-------- EXTRACTED ENTRIES --------

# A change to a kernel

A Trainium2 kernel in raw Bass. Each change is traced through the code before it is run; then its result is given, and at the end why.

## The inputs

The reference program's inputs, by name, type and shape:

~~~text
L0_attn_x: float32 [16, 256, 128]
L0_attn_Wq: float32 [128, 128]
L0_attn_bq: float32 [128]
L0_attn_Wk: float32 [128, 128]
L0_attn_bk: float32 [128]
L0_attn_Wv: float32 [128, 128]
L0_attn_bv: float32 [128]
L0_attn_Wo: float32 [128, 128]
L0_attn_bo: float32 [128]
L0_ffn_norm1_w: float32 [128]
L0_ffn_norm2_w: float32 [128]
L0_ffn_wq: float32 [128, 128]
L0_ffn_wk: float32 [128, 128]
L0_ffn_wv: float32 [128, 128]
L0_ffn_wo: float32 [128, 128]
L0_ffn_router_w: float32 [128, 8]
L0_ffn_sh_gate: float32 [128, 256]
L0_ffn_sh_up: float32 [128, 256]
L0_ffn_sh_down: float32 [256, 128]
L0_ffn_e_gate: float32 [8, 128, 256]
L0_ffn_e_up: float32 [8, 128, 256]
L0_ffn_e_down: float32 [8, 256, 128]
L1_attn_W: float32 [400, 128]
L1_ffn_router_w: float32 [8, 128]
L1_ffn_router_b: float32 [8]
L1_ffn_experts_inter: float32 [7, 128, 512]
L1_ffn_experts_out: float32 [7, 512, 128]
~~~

--------

### EXERCISE:
Starting with the line that holds "L0_attn_bk: float32 [128]", copy every line through the end of the data above. Reproduce them exactly, with no other material.

### TASK RESPONSE:
L0_attn_bk: float32 [128]
L0_attn_Wv: float32 [128, 128]
L0_attn_bv: float32 [128]
L0_attn_Wo: float32 [128, 128]
L0_attn_bo: float32 [128]
L0_ffn_norm1_w: float32 [128]
L0_ffn_norm2_w: float32 [128]
L0_ffn_wq: float32 [128, 128]
L0_ffn_wk: float32 [128, 128]
L0_ffn_wv: float32 [128, 128]
L0_ffn_wo: float32 [128, 128]
L0_ffn_router_w: float32 [128, 8]
L0_ffn_sh_gate: float32 [128, 256]
L0_ffn_sh_up: float32 [128, 256]
L0_ffn_sh_down: float32 [256, 128]
L0_ffn_e_gate: float32 [8, 128, 256]
L0_ffn_e_up: float32 [8, 128, 256]
L0_ffn_e_down: float32 [8, 256, 128]
L1_attn_W: float32 [400, 128]
L1_ffn_router_w: float32 [8, 128]
L1_ffn_router_b: float32 [8]
L1_ffn_experts_inter: float32 [7, 128, 512]
L1_ffn_experts_out: float32 [7, 512, 128]
~~~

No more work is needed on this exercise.